Once Grace arrives at Tau Ceti, though, we get the fiction part of sci-fi that we all love: a friendly, intelligent alien. In this case, his name is Rocky, because he looks like a rock (and Grace can’t pronounce his actual name). Rocky is from a planet called Erid; his people have a language of musical trills inaccessible to human vocal cords; they “see” with echolocation like whales or bats; and they can somehow turn the noble gas xenon into a metal, which they use for advanced technology. Erid’s star has the same astrophage problem, and Rocky’s crew has similarly all died on the journey to Tau Ceti. Rocky and Grace quickly bond, two souls who thought they were completely alone in the cosmos, working together to save their stars.
Although this sounds like quite a serious scenario – two planets facing extinction, two astronauts abandoned and completely isolated in space – the film is light-hearted, optimistic and playful. Rocky and Grace joke with each other, like any other cinematic odd couple. After Grace figures out how to translate Eridian, creating an automated translator for his new pal, Rocky moves into Grace’s spaceship unannounced, proclaiming “Dirty, dirty, dirty! Why room so messy, question?”
We discover, through flashbacks woven in, that Grace’s mission is even more fearsome than he thought. In many ways, he’s an “everyman” character, and never saw himself as the brave one – definitely not the type of person who would willingly take on this mission. But once he’s alone out in space, he rises to meet the challenge – mostly for his newfound friend Rocky. As the ship’s commander told Grace before launch, “You just need to find someone to be brave for.” The bond between the two lone astronauts is enough for them to make major sacrifices for each other, including risking their lives.
Although Grace is in a fantastical predicament that most of us can’t even fathom, there’s something deeply relatable here, touching on some of the most uniting human experiences: grief, loss, and the utter unpredictability of life. Both man and alien have lost their crews and may never return to their respective planets. Experiencing any kind of deep grief can feel like Grace waking up on the spaceship – you absolutely did not and would not choose to be in this situation, but you’re powerless to stop it. Now you must live in this timeline, which feels deeply weird and wrong, and either sulk or make the best of it (and Grace does a bit of both).

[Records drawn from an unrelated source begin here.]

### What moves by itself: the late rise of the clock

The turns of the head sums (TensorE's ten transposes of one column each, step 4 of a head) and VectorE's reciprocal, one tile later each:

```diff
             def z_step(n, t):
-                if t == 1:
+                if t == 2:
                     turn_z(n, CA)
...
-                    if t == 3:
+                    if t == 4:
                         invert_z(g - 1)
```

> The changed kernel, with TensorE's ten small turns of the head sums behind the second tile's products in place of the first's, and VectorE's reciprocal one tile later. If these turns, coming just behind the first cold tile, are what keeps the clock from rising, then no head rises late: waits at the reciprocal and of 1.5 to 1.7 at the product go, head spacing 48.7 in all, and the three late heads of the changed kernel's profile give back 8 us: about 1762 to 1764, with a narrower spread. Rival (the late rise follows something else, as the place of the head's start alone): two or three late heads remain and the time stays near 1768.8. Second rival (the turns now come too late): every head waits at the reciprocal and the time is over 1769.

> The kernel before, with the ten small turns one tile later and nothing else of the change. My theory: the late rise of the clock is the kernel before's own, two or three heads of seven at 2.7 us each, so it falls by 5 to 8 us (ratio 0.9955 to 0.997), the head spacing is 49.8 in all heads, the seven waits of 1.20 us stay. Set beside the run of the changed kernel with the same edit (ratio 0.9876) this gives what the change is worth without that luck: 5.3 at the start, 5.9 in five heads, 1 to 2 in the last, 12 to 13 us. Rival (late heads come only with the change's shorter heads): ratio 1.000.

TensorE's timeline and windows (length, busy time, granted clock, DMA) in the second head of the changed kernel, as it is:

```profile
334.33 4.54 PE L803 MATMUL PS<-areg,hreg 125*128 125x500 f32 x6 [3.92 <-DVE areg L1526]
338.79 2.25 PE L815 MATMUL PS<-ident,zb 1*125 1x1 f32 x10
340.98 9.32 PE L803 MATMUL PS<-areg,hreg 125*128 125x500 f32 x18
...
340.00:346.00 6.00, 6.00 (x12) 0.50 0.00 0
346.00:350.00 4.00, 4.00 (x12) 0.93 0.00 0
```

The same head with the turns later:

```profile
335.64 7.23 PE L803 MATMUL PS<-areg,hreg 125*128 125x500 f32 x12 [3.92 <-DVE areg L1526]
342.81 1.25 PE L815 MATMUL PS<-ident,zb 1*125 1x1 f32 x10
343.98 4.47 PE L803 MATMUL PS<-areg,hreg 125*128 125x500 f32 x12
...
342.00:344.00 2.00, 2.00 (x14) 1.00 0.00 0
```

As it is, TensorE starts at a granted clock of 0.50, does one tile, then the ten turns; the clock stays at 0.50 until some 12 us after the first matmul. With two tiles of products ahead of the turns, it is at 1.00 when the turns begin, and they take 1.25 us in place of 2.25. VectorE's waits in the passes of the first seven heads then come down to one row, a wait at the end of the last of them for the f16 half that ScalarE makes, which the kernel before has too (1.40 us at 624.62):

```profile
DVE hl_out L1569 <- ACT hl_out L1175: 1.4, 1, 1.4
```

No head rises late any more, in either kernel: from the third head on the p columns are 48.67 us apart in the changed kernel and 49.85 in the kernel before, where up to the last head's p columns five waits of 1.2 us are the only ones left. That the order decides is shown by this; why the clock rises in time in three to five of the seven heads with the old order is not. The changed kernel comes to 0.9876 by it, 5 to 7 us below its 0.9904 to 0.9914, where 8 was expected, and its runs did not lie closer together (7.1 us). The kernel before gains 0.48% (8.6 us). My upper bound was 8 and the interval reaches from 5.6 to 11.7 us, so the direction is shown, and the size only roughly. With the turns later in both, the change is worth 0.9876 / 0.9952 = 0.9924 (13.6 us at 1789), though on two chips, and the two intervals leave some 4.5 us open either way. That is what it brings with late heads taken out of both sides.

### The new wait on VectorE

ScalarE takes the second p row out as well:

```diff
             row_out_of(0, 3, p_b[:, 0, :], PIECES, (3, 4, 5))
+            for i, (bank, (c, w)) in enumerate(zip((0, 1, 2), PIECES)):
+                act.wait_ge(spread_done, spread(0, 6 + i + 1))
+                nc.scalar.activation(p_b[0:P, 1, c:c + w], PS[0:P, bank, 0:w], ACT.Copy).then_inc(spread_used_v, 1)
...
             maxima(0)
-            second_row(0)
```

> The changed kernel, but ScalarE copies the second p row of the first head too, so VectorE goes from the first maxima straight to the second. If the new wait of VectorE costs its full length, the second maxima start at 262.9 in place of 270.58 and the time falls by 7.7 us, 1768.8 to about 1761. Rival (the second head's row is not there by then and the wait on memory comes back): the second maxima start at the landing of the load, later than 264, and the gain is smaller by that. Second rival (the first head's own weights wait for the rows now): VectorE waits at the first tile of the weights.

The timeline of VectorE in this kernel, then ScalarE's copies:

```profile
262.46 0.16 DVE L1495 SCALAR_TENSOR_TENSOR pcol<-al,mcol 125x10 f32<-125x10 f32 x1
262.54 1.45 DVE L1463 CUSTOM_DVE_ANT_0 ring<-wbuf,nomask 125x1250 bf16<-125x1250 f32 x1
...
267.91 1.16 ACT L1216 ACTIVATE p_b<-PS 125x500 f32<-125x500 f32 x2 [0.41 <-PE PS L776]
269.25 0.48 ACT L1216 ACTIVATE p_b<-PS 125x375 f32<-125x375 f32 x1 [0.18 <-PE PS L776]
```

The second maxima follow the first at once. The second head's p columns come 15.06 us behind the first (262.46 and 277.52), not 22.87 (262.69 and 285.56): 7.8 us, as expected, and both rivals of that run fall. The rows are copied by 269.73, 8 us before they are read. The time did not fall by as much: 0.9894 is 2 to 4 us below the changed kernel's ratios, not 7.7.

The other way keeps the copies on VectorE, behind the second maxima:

At the same time, the film reminds us that life has not only unpredictable lows, but also unpredictable joys and fulfilment. Grace never would have imagined his life going the way it did: becoming Earth’s saviour, making such a deep connection with an alien creature. Yet – and you’ll have to see the film to find out how – his turns out to be a life filled with connection, love and contentment. Grace’s story makes clear that even if life doesn’t go to plan, it can still be well worth living, and maybe even better than you had imagined it could be.
Project Hail Mary has attracted some criticism for being silly at points, or “unserious” compared with epics like Christopher Nolan’s Interstellar. But I found it an incredibly enjoyable watch. The lightness doesn’t take away from the film’s meaning. Instead, it enhances it, reminding us that we can find hope and joy even in dark situations.
In a landscape littered with endless reboots, it’s an absolute treat to encounter such an original and uplifting film. Project Hail Mary brings the best of sci-fi to the big screen, teaching us about both science and ourselves. It’s a story that really makes you feel your place in the universe, and reminds you what it means to be human.